4

Here's a problem I saw:

How many equilateral triangles (with length $1$ cm) on a triangle grid can be covered with a circle centered at a point with radius $r$ cm?

At first I thought the answer is just $r^2\times 6$, but then I found out it's only for small $r$.

For example:

enter image description here

Here the grey part is the answer, but then if the circle gets bigger, the orange part might cover some triangles, which makes the answer different.

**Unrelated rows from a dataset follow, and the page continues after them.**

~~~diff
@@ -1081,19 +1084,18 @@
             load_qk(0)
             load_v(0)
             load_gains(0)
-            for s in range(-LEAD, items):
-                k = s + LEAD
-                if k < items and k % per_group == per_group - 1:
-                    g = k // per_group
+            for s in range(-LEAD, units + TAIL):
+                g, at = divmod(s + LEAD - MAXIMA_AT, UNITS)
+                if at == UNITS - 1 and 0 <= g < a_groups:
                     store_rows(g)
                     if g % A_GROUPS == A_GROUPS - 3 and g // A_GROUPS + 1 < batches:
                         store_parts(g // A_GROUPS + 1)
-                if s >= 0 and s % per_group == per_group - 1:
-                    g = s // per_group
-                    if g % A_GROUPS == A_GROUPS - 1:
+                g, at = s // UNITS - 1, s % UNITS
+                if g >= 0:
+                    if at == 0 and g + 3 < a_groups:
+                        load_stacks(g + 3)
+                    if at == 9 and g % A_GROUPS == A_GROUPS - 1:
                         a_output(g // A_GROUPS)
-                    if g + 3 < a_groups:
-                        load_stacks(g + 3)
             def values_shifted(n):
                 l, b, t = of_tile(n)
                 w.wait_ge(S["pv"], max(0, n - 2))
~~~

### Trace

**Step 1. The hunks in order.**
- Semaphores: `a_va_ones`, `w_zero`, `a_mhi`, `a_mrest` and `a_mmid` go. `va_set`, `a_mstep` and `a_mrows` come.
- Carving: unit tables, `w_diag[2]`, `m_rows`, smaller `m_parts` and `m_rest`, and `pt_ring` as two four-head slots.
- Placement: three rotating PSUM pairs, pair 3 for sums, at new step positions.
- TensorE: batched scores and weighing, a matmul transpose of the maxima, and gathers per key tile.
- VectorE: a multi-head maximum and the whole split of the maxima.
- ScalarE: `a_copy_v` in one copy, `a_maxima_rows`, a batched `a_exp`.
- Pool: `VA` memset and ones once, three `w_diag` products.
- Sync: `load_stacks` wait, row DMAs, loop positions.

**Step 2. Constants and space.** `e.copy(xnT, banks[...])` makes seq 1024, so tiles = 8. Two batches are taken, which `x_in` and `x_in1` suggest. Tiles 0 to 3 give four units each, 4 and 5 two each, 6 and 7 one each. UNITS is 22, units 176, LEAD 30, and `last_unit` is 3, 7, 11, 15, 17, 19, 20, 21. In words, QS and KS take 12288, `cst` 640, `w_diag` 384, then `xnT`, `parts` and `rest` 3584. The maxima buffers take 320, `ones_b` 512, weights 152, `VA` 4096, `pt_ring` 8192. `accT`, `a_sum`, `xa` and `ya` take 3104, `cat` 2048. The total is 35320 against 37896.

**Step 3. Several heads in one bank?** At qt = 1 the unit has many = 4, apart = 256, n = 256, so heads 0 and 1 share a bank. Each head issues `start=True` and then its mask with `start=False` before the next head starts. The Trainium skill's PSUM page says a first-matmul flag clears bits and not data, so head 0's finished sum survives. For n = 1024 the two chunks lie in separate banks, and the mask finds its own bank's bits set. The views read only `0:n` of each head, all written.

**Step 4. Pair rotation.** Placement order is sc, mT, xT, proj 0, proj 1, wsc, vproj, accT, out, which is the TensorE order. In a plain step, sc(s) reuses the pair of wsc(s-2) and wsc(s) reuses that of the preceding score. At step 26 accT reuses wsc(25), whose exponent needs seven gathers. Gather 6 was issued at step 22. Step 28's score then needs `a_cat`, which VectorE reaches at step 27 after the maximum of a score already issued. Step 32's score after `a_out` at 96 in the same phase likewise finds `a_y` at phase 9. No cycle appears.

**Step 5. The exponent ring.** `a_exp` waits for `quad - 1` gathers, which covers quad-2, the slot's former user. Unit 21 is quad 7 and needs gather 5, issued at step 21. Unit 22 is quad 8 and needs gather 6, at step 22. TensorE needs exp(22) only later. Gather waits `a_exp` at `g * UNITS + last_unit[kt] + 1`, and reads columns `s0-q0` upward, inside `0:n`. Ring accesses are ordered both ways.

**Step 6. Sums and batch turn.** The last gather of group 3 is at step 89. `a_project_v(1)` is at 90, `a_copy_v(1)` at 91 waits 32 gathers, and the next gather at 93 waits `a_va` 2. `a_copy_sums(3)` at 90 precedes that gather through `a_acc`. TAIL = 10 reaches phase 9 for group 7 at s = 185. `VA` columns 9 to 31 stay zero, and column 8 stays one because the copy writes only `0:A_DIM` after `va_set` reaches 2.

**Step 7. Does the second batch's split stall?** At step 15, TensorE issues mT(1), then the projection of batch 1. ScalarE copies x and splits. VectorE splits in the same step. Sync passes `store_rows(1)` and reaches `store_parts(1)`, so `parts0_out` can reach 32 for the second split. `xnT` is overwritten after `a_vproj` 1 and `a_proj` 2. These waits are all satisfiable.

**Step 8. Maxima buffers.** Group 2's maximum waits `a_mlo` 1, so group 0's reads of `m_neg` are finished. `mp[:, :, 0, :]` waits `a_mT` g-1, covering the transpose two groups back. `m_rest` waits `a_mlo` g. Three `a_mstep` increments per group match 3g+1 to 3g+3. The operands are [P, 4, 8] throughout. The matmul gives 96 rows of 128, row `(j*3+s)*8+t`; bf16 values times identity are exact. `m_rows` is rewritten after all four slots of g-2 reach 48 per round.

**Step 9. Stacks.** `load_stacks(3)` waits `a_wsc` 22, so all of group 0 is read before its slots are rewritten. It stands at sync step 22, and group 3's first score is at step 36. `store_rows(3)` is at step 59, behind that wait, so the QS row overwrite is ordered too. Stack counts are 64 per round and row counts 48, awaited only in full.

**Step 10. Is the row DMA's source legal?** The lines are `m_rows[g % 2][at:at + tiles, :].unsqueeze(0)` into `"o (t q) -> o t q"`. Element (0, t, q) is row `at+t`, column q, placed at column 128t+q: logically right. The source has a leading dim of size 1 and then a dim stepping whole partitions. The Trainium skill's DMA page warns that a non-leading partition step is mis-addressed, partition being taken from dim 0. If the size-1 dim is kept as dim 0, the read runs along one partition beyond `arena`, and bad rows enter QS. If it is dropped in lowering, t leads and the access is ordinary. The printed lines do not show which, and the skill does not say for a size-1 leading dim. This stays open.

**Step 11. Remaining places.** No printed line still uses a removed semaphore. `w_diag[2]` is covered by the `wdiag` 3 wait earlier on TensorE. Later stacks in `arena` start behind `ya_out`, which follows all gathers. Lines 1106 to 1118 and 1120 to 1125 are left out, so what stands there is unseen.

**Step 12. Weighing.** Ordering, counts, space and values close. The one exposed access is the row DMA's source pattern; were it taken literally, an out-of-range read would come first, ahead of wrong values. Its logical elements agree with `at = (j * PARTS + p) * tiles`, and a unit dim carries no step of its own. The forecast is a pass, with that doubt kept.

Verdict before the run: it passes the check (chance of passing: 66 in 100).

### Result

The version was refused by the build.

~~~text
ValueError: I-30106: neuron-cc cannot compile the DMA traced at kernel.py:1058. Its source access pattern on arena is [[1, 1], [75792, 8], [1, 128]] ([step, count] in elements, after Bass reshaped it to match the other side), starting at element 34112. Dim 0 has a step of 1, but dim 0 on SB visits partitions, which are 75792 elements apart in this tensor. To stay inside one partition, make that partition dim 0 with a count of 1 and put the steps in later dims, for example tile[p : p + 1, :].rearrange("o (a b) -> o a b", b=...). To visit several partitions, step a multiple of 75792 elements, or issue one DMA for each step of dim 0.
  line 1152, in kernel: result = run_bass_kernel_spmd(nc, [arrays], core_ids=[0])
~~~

Can anyone help me with it? I want a formula for at least $1\leq r\leq 100000$. Thanks.

blastzit
  • 800
  • 2
    This is just Gauss' circle problem for $\mathbb{Z}[\omega]$. For large radii the maximum number of triangles should be close to $$\frac{\pi r^2}{\frac{\sqrt{3}}{4}} = \frac{4\pi}{\sqrt{3}} r^2$$ minus a $O(r)$ (probably a $O(r^{2/3})$) term. – Jack D'Aurizio Jul 06 '17 at 03:30
  • https://en.wikipedia.org/wiki/Gauss_circle_problem – Jack D'Aurizio Jul 06 '17 at 03:31
  • But is there an explicit formula for the problem? I really need the exact value though... :( @JackD'Aurizio – blastzit Jul 06 '17 at 03:37
  • Each triangle is root (3)/2 high so you can stack 2r/root(3) triangles perpendicular to the diameter and 2r an Lang the diameter. Roughly. – fleablood Jul 06 '17 at 03:39
  • https://math.stackexchange.com/questions/1411295/maximum-number-of-equilateral-triangles-in-a-circle – MattW Jul 06 '17 at 03:42
  • @MattWatkins But the post still doesn't give a nice approximation (at least close to the actual value) to the problem. I want an actual formula for it. – blastzit Jul 06 '17 at 03:50
  • I don't have a formula, but I see an algorithm for finding the exact number. Interested? – Jens Jul 10 '17 at 13:32
  • @Jens Yes! I would like to see anything related to this question! – blastzit Jul 13 '17 at 12:24

1 Answers1

1

To find the number of triangles in the orange part, we first determine how many levels $L$ of triangles it can contain. In the figure below is an example where $r=9$ and $L=1$:

enter image description here

The number of levels is just the number of times the height of a triangle $h=\frac {\sqrt 3}{2}$ fits into the distance $|AB|$ and since $|AB|=r-d = r- \frac {\sqrt 3}{2}r$, we get:

$$L=\left \lfloor \frac{|AB|}{h} \right \rfloor =\left \lfloor \frac{2-\sqrt 3}{\sqrt 3}r \right \rfloor$$ With $r=9$ we see that $L=1$. To find the number of triangles in each level, we need to find the length of the chord that delimits that level. In the figure above the chord that delimits the first (and only) level is shown in green. The length of a chord is given by: $$c=2\sqrt{r^2-d_O^2}$$ where $d_O$ is the distance from the chord to the circle center $O$. So for a given level $k \le L$ we would have a chord length of $$c_k = 2\sqrt{r^2-(d+k\cdot h)^2}$$ So how do we determine the number of triangles $t_k$ in a level, given the chord length? It depends on which way the middle triangle of the level is pointing. If it's pointing away from the center circle (as in the figure above) we have

$$t_k = \begin{cases} 1, & c_k \lt 2 \\ 5, & 2 \le c_k \lt 4 \\ 9, & 4 \le c_k \lt 6 \\ \text{etc} \end{cases}$$

and if it's pointing toward the circle center we have

$$t_k = \begin{cases} 0, & c_k \lt 1 \\ 3, & 1 \le c_k \lt 3 \\ 7, & 3 \le c_k \lt 5 \\ \text{etc} \end{cases}$$

The pattern for calculating $t_k$ in each case, should be clear.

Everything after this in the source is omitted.